For the first time ever, I didn’t even make a pretense of fasting on the 17th of Tammuz, the day that starts off this mourning period. (I normally try and then I eat if I feel really sick later in the day, as Jewish law dictates for these minor rabbinic fasts.) In addition to the depression that I struggle with, I also have “food issues.” Not really an eating disorder, more like disordered eating. I was trying to eat better around the 17 of Tammuz, and that meant not skipping a day of food. I was also trying to get work done, and that required coffee. So I had breakfast with coffee and went to work.
It wasn’t that I didn’t feel sad; it was that I felt sad about the wrong things, and about nothing at all. You know how you can just cry and cry and cry and not even really know why, except that it feels like the world is going to end? Like nothing will ever be okay; like everything will always be broken? So, yes, I’ve had a bit of that lately. July and August are not normally a bad time for me; they’re usually somewhat neutral.
I didn’t want to “do” the Three Weeks. I didn’t feel like trying to deflate my already flailing mood. I didn’t go out to any live concerts during this period, but, let’s face it, I don’t usually go to live concerts all that often anyway.

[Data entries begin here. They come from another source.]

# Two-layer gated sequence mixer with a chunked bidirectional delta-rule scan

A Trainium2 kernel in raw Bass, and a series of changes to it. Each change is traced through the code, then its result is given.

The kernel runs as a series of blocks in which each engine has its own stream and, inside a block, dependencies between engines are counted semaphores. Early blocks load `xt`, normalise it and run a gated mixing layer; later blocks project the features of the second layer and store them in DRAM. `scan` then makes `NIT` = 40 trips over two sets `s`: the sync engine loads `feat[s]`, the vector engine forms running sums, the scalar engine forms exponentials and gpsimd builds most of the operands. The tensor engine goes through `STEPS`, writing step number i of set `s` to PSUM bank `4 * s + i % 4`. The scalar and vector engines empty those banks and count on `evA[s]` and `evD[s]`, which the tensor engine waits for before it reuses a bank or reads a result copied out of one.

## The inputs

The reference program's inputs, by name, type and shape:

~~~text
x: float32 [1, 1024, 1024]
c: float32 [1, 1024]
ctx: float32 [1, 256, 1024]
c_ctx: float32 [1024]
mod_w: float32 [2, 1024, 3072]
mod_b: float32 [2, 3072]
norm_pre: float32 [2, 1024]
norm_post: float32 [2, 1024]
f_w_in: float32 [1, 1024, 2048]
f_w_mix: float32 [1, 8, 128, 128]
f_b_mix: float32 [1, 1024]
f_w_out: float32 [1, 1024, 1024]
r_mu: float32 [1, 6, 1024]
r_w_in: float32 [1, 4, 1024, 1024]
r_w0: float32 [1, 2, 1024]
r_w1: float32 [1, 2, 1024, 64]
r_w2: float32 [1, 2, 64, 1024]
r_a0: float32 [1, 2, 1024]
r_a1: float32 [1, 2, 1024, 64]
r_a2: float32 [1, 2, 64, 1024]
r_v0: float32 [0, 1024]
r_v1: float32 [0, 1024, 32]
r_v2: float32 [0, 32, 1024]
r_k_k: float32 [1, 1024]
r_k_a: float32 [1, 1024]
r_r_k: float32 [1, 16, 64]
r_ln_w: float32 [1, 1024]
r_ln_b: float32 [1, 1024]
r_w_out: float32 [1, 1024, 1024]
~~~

But what to do about Tisha B’Av? I could not really be in the mood for commemorating the loss of the Temples in Jerusalem during the Three Weeks or Nine Days, and just do the minimal, rote requirement, but ignoring Tisha B’Av is out the question for me.
For one thing, there are these excerpts from the first chapter of Eichah that lay forth my pain for the world to see. I know it isn’t my pain, but it is. It is all of our collective pain, since the Temple was destroyed and everything went to hell. The agony of unceasing tears and of soul-rending sighs are expressed here, and are heard by the entire congregation, which sits on the floor, in the dark, partaking in the terribleness that was and still is. In Judaism, I feel like all of the pain that ever was, still is on Tisha B’Av. That’s part of the beauty of this religion that re-enacts both redemption and suffering, each in its own time, but together, as a community. “Behold my pain!” the author of Eichah proclaims in 1:18. “וּרְאוּ מַכְאֹבִי” How often do I want to shout that from the rooftops? Often. (Hence the blog, among other outlets.)

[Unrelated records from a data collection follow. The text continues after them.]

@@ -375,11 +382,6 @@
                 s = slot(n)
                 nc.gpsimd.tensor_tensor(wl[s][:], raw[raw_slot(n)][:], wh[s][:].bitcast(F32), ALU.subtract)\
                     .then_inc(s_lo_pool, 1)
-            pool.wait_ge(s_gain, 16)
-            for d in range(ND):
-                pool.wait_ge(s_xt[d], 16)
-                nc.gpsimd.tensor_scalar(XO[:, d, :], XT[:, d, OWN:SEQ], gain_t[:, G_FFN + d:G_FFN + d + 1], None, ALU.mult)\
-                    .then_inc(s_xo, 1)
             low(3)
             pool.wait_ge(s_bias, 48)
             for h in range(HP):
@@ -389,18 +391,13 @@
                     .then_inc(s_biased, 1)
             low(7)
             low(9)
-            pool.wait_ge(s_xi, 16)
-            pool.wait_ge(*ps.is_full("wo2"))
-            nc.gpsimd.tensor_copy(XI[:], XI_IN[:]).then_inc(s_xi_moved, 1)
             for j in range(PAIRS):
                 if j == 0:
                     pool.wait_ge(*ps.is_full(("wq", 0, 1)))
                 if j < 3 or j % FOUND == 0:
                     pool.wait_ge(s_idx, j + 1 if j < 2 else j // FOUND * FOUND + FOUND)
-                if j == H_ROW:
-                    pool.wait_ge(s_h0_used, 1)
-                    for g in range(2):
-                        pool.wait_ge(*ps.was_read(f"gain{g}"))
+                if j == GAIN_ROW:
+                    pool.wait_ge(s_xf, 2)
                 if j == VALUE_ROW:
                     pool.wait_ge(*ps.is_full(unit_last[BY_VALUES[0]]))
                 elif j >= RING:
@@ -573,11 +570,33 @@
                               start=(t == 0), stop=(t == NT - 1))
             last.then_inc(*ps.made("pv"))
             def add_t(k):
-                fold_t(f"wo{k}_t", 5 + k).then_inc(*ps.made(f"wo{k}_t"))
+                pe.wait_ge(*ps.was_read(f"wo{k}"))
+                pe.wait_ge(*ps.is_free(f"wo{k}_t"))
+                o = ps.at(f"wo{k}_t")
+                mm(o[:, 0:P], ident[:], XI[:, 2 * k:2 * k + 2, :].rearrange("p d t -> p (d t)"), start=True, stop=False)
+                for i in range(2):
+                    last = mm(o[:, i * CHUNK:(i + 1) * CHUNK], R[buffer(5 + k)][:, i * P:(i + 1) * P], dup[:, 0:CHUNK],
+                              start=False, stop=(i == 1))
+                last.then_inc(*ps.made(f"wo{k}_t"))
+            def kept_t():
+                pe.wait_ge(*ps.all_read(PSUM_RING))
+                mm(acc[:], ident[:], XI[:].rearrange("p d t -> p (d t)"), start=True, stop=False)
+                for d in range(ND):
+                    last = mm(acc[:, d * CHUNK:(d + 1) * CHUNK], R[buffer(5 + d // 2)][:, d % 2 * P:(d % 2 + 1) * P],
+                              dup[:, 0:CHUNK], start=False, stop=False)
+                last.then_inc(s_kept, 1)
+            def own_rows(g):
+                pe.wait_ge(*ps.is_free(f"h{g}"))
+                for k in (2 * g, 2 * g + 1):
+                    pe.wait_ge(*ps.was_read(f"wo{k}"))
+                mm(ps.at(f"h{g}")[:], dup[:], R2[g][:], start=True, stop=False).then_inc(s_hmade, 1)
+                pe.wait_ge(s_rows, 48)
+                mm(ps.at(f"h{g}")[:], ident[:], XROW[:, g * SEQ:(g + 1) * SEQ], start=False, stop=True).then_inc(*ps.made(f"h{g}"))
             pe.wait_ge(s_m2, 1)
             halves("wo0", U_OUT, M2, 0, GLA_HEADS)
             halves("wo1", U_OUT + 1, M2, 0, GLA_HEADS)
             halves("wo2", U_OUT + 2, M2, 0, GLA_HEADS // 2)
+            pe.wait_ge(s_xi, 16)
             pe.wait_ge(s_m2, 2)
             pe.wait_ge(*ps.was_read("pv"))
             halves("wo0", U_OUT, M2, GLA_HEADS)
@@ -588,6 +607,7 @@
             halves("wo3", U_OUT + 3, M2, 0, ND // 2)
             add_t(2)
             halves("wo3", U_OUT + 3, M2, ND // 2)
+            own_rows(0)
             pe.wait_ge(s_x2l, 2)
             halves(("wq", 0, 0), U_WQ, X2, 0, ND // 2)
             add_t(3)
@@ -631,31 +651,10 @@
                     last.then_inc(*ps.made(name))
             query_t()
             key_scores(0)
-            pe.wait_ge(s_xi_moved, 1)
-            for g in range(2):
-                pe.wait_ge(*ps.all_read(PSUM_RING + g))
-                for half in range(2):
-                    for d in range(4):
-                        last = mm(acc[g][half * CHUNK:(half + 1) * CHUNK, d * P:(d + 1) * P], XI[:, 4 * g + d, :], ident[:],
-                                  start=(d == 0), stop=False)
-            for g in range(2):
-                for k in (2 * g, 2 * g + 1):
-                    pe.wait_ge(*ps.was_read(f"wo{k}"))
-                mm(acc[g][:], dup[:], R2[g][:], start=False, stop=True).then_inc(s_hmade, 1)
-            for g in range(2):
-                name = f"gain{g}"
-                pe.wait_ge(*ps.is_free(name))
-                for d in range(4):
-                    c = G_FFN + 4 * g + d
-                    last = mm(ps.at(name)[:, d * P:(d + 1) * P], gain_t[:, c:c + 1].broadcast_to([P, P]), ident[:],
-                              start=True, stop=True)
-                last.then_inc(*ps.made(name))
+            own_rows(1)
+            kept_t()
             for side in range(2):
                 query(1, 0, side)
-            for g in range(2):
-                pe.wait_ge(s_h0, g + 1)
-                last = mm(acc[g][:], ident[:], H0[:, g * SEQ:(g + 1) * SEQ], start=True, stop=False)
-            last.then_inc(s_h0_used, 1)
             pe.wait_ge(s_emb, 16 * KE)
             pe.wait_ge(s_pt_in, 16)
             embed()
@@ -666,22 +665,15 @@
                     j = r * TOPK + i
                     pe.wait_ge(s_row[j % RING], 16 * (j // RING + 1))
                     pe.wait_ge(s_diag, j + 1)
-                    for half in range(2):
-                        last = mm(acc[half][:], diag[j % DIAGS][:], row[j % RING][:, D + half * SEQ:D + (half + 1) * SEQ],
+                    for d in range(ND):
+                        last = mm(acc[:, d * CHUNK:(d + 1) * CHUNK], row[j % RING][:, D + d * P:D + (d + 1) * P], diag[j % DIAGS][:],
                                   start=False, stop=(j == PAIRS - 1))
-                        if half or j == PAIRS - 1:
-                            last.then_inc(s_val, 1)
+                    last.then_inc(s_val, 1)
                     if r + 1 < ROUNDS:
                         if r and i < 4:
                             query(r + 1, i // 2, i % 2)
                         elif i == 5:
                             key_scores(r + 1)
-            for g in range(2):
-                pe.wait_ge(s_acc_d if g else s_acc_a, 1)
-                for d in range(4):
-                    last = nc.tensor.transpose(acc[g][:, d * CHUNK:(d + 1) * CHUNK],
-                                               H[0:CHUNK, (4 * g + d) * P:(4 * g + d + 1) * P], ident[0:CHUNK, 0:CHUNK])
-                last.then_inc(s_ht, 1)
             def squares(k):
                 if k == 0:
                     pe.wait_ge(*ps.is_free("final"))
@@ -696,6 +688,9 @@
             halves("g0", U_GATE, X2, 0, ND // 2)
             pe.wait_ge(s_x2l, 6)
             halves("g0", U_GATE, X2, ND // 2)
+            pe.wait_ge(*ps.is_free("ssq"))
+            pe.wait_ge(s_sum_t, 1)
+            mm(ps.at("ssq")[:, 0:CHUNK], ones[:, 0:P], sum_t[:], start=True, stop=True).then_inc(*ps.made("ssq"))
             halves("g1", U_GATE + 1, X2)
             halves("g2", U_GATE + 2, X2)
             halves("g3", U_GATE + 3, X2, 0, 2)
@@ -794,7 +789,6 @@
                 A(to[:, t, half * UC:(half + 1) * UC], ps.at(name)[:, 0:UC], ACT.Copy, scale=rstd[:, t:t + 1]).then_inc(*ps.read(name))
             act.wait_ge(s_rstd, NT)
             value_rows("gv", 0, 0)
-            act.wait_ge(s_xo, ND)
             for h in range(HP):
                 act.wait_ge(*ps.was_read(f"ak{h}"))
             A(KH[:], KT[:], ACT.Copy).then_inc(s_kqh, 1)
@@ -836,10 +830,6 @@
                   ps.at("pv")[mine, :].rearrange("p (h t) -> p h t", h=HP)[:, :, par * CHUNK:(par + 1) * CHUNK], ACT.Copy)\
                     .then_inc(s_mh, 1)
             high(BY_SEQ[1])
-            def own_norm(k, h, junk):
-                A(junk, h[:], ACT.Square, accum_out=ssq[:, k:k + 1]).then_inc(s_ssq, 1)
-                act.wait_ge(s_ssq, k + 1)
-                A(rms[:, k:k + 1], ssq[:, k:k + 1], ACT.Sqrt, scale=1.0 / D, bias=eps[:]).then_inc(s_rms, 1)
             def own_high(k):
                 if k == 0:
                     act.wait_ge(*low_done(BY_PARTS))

Just as Sukkot and Simchat Torah are difficult holidays for me, because they so often proclaim the “season of our joy” just as my Seasonal Affective Disorder is kicking into high gear, I find some solace in the open expression of sadness that Tisha B’Av welcomes into my community. Sadness is not only okay on this day, it’s required. Finally, something that’s easy for me! But also, the acknowledgment that sadness is a part of life, a part of our history, a part of our tradition, somehow makes me feel more a part of things, less on the sidelines, peering in through a window.
There is a second reason to not give up on Tisha B’Av, just yet. And that is the way that Tisha B’Av can try to pry me away from my own gaping pain and open my eyes to that of others. We don’t only cry for the loss of a building and sovereignty when we cry on Tisha B’Av. As illustrated by these verses from chapter two of Eichah, we also cry for the tremendous human suffering that accompanied the destruction of Jerusalem.
One of the many, many problems with being depressed and with struggling with depression is how self-centered it makes one. I wake up each morning wondering if I will make it through the day. Will I get up? Will I eat properly? Will I shower? Will I get any work done? How will I feel? Will it be better or worse than yesterday? The self-centeredness of my distress is, itself, distressing. I can’t necessarily force my way out of it. One thing that was great about a recent vacation that I took was how it took me outside of my closed little world of dark rooms and self-loathing and out into the world.
I hope that this Tisha B’Av and every future Tisha B’Av will turn from a day of sadness and mourning into a day of redemption and ever-lasting happiness. And I hope that you all find your ways through this difficult and confusing day of tears, but not the tears we’re used to. I’d love to hear your thoughts.